Trends in composite indices for biodiversity of farmland birds. The geometric mean (upper plots) and arithmetic mean (lower plots) of the smoothed trends of figure 1 are shown. Plots on the left include stock dove while those on the right do not. Also shown are 95% bootstrap confidence intervals obtained by resampling sites. The filled circles are points at which the trend showed a significant negative change and the open circles indicate significant positive changes.

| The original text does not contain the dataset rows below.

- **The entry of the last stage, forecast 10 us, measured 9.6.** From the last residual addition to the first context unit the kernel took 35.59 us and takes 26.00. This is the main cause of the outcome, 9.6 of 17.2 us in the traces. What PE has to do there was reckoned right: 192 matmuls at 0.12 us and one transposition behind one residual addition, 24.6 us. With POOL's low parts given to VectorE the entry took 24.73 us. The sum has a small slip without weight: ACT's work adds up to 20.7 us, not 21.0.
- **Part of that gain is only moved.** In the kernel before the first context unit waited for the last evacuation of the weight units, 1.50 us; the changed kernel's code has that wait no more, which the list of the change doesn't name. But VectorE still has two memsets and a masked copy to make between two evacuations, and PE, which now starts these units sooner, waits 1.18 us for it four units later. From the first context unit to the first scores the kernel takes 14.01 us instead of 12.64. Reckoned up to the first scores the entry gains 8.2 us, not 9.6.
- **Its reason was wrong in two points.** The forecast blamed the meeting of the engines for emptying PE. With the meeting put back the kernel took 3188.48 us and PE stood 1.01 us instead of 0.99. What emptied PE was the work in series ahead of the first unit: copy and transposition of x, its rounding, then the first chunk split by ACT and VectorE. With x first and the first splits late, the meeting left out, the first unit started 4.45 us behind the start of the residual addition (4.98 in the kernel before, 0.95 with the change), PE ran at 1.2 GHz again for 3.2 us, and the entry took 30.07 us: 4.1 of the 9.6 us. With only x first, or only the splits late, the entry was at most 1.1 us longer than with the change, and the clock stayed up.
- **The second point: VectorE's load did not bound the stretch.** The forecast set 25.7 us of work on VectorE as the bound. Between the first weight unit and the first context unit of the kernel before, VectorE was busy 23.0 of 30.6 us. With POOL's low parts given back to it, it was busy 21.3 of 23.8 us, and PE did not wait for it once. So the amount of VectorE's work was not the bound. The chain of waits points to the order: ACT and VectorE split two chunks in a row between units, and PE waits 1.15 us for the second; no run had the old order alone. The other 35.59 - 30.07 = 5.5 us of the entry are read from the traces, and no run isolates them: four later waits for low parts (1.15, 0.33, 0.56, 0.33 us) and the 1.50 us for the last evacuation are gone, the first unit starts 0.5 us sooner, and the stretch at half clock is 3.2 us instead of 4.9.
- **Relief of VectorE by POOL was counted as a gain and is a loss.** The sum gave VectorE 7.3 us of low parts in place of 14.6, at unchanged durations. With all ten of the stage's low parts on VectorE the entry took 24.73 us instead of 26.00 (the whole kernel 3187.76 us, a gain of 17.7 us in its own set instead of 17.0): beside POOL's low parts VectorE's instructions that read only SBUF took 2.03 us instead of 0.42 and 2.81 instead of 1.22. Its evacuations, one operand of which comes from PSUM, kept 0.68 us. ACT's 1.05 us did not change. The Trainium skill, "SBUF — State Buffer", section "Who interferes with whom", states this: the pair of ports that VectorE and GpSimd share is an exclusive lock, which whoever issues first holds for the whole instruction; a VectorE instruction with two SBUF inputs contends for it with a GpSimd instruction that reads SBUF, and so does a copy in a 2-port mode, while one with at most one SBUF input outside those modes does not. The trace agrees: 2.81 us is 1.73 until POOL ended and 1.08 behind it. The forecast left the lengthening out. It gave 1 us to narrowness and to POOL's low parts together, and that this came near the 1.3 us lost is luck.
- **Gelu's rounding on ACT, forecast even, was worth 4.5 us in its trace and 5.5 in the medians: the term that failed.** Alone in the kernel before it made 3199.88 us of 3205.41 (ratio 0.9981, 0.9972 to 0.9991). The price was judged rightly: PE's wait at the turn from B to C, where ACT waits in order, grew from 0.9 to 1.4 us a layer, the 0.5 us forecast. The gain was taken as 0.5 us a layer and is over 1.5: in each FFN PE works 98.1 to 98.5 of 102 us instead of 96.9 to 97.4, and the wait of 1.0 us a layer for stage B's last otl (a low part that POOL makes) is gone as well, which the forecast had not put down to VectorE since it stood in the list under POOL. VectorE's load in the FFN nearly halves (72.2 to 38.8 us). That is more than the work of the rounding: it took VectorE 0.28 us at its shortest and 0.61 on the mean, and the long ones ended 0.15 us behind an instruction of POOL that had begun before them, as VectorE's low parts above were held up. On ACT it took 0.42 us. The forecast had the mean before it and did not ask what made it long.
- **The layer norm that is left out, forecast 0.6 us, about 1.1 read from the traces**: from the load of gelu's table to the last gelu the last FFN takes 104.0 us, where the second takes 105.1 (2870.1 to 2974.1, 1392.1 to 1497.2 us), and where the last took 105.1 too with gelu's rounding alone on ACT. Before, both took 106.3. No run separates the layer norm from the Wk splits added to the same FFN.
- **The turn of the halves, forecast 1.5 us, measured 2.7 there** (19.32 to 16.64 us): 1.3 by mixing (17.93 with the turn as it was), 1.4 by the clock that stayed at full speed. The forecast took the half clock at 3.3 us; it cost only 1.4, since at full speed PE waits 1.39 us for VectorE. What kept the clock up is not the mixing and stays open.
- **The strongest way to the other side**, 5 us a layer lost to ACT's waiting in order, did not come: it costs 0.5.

To assess significant changes in trend for figure 2, second derivatives were evaluated for the logarithm of the curve for the composite index. For each species, 399 bootstrap resamples were generated by resampling sites and a composite index was formed for each of the 399 sets of resamples. Points at which a 95% bootstrap confidence interval for the second derivative did not include zero are indicated in figure 2. These intervals were calculated using the logarithm of the curve since a constant rate of increase or decrease in abundance generates an exponential curve on the untransformed scale but a straight line on the log scale. Hence, the change-points identified are the years in which there was a change in the rate of change of abundance and this is exactly what is needed for the 2010 Biodiversity Target. If the tests are conducted on the untransformed curve, then they assess whether the absolute change in abundance with time is changing. As an example, if a population has an index value of 1 in year 1 and decreases by 50% per year, its index decreases to 0.5 in year 2 and 0.25 in year 3. By contrast, if it loses 50% of its initial population each year, the index would drop to 0.5 in year 2 and 0 (extinction) in year 3. The former corresponds to a constant rate of decline and the second to a constant absolute reduction in abundance. As noted by a referee, if tests are conducted on the untransformed curve and biodiversity shows exponential decline, absolute declines will become smaller as biodiversity decreases so that, eventually, we will erroneously conclude that there has been a reduction in the rate of loss of biodiversity. In this context, therefore, tests should clearly be conducted on the logarithm of the curve.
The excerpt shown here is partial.